Сперва мы были на курсах. В общем-то, мы посещаем курсы уже давно, только я тебе об этом ничего не писал, потому что они на чердаке и там очень холодно. Мы сидим на утащенных из разных мест стульях и отлично развлекаемся, между прочим, большими муляжами частей человеческого тела. Кто полюбопытней, разглядывает их, а мы с Витеком перебрасываемся губкой и фехтуем линейками, чем приводим в отчаяние чернявого Адольфа. Он размахивает руками над нашей головой и разглагольствует о чувстве товарищества и о лагере. Тогда мы тихо усаживаемся в угол, Витек достает фотографию жены и вполголоса спрашивает:

— Интересно, много он поубивал там, в Дахау? Наверно, да. Иначе не задавался бы так… Ты бы его придушил?

— Угу… Да, красивая женщина. Ты ее любишь?

— Гуляли мы однажды в Прушкове[11]. Кругом, знаешь, зелень, укромные тропинки, на горизонте лес. Идем, прижавшись друг к другу, и тут сбоку выскакивает эсэсовская собака…

— Ну-ну, не заливай. Это ж в Прушкове было, не в Освенциме.

— Нет, правда, эсэсовская собака, там рядом вилла, захваченная эсэсовцами. И зверюга эта кинулась на мою Ирку! Что бы ты сделал? Я пальнул из револьвера по зверю, хватаю жену за руку. «Ирка, — говорю, — бежим!» А она стоит как вкопанная и на пушку уставилась: «Откуда это у тебя?» Еле уволок ее, а на вилле уже голоса слышались. Эх, и припустили мы через поле, точно пара зайцев. Долго мне пришлось объяснять Ирке, что при моей профессии эта железная штука необходима.

Тем временем кто-то из очередных докторов толкует о пищеводе и о всякой всячине, что есть внутри у человека, а Витек, как ни в чем не бывало, продолжает трепаться:

— Поссорился я как-то раз с приятелем. Решил — или он, или я. Впрочем, он тоже так решил, я ж его хорошо знал. Ходил я за ним и только поглядывал, нет ли за мною хвоста. Застукал его вечерком на Хмельной и пырнул, только не попал куда надо. Прихожу на другой день, у него рука перевязана, сам на меня исподлобья смотрит. Говорит: «Я упал».

— А ты что? — спрашиваю я с интересом, история явно недавняя.

— Да ничего, потому что меня сразу посадили.
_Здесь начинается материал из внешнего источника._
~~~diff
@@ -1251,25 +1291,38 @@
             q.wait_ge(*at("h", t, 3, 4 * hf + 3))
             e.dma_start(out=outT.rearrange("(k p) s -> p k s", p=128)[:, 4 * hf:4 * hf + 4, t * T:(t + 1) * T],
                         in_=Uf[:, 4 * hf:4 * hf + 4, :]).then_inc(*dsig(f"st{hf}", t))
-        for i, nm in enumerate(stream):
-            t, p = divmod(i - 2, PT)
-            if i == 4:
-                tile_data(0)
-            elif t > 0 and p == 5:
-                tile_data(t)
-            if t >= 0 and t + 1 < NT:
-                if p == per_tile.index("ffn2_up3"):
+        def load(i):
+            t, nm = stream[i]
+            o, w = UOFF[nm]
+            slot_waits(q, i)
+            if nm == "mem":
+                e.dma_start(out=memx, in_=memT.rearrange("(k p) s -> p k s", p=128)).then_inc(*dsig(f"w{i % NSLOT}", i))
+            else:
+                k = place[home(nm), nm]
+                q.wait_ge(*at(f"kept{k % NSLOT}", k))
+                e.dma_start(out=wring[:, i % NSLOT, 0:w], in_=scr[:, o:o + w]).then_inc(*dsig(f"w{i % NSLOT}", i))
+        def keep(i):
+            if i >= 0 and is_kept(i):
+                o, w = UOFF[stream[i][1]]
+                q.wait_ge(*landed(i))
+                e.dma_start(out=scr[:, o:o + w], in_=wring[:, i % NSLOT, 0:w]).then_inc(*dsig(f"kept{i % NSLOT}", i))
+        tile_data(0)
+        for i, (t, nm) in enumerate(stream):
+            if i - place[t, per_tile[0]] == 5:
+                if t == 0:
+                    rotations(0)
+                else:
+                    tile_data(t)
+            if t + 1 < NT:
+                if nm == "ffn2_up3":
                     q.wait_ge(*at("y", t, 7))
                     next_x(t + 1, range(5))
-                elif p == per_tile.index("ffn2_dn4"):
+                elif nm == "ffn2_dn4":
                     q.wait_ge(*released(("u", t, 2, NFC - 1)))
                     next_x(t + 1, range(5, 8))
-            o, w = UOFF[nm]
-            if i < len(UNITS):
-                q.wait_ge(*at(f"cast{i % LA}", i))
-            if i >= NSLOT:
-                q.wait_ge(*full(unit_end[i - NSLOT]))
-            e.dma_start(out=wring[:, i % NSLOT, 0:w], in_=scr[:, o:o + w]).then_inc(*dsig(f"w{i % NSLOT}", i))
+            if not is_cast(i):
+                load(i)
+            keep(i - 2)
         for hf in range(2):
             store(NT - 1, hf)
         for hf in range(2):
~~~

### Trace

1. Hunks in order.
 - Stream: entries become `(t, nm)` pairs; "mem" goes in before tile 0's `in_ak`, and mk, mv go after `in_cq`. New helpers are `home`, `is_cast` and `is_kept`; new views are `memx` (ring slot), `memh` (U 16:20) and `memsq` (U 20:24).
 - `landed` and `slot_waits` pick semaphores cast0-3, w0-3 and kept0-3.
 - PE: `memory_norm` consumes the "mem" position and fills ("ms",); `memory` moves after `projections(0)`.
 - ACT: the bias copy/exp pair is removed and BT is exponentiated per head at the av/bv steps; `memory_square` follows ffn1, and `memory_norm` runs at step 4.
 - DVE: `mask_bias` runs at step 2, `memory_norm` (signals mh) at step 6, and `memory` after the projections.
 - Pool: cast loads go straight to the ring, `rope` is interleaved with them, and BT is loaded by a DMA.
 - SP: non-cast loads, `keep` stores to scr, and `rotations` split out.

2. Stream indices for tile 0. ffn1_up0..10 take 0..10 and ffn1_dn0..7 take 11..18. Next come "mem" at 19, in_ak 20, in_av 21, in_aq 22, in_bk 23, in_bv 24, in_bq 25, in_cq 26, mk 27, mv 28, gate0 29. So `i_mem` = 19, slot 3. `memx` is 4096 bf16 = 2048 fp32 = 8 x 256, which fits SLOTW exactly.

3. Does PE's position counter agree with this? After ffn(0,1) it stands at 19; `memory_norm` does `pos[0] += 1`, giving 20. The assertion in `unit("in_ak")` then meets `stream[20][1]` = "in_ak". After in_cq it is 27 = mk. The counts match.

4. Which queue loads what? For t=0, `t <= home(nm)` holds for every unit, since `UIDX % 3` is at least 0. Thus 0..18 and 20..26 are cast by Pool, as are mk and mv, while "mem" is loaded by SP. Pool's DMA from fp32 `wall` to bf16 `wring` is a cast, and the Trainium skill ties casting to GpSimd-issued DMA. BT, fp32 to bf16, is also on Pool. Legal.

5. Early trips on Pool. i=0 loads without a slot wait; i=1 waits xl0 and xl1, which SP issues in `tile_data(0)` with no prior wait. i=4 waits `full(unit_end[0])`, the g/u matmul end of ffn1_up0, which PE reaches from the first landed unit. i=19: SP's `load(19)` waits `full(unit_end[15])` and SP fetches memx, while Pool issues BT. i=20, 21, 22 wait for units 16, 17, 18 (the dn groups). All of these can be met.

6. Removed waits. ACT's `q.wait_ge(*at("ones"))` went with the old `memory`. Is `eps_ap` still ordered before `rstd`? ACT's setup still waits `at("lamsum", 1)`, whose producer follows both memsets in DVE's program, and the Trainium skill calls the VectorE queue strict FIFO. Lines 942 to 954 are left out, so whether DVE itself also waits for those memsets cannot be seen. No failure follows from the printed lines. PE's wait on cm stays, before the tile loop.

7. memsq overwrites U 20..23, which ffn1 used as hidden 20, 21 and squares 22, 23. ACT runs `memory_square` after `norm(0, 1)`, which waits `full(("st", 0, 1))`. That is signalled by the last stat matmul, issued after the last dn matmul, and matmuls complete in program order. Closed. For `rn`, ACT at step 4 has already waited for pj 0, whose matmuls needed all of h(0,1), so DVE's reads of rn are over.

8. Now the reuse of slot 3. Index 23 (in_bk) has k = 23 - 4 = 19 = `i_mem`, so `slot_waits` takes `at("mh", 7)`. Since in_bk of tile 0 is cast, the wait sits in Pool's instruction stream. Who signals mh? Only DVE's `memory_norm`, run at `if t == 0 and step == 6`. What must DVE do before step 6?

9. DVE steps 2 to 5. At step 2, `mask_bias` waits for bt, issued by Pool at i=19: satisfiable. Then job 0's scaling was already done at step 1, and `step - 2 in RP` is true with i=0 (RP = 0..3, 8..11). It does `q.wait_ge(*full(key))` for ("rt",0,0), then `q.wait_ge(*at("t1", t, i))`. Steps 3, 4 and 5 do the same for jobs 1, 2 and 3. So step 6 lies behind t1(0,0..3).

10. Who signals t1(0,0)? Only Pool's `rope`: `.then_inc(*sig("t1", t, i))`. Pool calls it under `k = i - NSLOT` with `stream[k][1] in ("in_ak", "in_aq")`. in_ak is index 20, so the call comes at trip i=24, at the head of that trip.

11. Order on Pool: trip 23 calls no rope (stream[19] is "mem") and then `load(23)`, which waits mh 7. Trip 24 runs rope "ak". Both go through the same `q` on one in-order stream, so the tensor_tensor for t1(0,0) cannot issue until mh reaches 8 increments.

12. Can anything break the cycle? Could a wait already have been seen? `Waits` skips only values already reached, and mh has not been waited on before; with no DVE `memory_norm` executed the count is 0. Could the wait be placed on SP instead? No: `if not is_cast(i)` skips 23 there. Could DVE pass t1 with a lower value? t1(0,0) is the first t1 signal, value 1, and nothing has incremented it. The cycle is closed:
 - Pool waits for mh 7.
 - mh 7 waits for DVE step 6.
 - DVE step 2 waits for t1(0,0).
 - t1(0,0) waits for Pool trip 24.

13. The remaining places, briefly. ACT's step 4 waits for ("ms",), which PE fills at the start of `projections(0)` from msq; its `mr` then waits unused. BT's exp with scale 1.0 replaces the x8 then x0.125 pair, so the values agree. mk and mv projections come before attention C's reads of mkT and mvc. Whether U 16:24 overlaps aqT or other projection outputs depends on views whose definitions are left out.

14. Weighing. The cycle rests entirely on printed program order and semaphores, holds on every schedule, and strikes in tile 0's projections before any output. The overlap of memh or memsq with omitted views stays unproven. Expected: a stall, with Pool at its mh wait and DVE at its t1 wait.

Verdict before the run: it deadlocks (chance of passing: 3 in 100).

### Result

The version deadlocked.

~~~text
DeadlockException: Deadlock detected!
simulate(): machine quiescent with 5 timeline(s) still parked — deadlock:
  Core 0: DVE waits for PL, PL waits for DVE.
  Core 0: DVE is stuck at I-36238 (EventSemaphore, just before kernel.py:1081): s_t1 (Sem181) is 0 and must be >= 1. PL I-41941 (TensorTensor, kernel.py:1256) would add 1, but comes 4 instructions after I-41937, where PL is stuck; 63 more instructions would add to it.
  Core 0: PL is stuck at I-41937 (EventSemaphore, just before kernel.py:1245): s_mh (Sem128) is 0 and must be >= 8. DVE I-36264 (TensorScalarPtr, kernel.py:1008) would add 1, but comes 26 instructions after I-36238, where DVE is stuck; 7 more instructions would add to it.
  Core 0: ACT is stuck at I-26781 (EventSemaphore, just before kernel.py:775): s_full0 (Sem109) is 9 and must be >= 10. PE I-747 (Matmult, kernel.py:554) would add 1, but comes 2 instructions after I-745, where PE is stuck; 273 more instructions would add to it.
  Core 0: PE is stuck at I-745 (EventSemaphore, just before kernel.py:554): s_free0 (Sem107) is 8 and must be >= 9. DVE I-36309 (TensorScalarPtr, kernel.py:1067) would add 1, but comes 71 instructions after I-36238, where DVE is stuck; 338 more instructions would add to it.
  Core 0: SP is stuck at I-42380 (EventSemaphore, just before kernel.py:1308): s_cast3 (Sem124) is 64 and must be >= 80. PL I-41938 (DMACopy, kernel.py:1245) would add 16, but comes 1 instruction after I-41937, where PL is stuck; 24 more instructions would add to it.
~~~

Был ли этот приятель тому причиной или же нет, сказать трудно, однако Витек не из тех, кто поддается судьбе. В Павяке он был то ли надзирателем, то ли банщиком — в общем, пипель[12] у Кроншмидта, который вместе с одним украинцем в каждое дежурство мучил евреев. Знаешь подвалы Павяка? Их железные полы? Так вот, евреи, голые, с распаренной после бани кожей, должны были ползать по ним туда и обратно, туда и обратно. А ты видала когда-нибудь подошвы солдатских сапог? Сколько там гвоздей? Кроншмидт становился в таких сапогах на голое тело и ездил на ползающем человеке. Для арийцев была поблажка, я, правда, тоже ползал, но в другой секции и на меня никто не влезал. И заставляли меня ползать не из принципа, а когда плохо отрапортую. Для нас зато была гимнастика: один час в два дня. Бегать вокруг двора, потом падать и выжиматься на руках, хорошее упражнение, его в школе делают.